British Prime Minister Theresa May said Tuesday that she wouldn't agree upon a Brexit deal with the European Union "at any cost", as the two sides remained deadlocked on the issue of the Irish border.
Following the Cabinet meeting, Mrs May's spokesman said: "The Prime Minister said she was confident of reaching a deal. The prime minister has been clear that we are making good progress on the future relationship, and 95 percent of the withdrawal agreement is now settled and negotiations are ongoing".
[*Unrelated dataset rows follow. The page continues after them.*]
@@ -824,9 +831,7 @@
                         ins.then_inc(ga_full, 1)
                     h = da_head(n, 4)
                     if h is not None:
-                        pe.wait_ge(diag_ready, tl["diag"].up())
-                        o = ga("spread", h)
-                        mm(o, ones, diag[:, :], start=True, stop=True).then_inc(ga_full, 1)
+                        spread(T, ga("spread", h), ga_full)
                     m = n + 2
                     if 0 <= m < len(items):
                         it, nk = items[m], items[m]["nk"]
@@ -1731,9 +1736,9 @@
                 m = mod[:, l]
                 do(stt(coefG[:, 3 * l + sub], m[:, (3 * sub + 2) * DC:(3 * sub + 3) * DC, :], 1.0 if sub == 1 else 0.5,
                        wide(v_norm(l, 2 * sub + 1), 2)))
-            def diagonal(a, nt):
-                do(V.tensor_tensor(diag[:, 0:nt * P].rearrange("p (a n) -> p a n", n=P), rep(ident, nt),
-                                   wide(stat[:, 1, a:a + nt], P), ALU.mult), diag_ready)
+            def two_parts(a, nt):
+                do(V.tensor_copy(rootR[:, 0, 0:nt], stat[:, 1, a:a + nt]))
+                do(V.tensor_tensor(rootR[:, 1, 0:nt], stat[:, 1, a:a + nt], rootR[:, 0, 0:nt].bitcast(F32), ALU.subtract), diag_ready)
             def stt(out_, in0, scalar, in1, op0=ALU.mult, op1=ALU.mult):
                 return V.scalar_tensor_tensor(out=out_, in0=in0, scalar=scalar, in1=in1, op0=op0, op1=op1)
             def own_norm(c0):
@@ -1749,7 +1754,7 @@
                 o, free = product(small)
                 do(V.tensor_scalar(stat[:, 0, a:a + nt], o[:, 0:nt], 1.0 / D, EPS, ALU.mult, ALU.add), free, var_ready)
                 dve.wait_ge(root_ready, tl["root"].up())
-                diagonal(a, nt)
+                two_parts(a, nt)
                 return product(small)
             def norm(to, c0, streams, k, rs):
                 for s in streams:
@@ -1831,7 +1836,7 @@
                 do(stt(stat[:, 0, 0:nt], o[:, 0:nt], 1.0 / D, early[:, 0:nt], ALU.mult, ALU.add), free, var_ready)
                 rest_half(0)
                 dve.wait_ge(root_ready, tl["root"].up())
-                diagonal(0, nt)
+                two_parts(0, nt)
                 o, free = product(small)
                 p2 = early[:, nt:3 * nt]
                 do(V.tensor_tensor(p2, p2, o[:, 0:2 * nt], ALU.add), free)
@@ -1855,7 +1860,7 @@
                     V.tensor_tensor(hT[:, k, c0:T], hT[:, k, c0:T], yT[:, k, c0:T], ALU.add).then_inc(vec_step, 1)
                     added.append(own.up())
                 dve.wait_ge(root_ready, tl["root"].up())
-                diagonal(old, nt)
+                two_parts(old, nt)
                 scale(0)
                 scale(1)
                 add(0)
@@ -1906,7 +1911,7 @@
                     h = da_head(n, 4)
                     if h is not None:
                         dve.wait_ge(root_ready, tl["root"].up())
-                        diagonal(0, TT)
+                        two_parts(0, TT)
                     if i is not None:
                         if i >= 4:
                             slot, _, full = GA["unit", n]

But a spokesman for Mrs May said no extra meeting has yet been scheduled ahead of the regular cabinet meeting in Downing Street next Tuesday.
But expectations are rising that United Kingdom negotiator Olly Robbins will be pressing hard to finalise a deal in Brussels this week, to set the scene for a special Brexit summit later in the month to secure the approval of the leaders of the 27 remaining member states.
Christine Middlemiss, UK Chief Veterinary Officer, told the Daily Telegraph that owners should go to the vets as soon as possible to get their pet's documents in order if they want to travel to the European Union after Brexit day at the end of next March.
With a Brexit deal nearing completion with Brussels, the PM is trying to secure the agreement of her cabinet to press on with finalising the terms for Brexit.
Lisa Chambers, the Brexit spokesperson of Irish party Fianna Fáil, which similarly supports Varadkar's government in parliament, said that his willingness to consider a review process was a "significant and potentially hazardous change in direction".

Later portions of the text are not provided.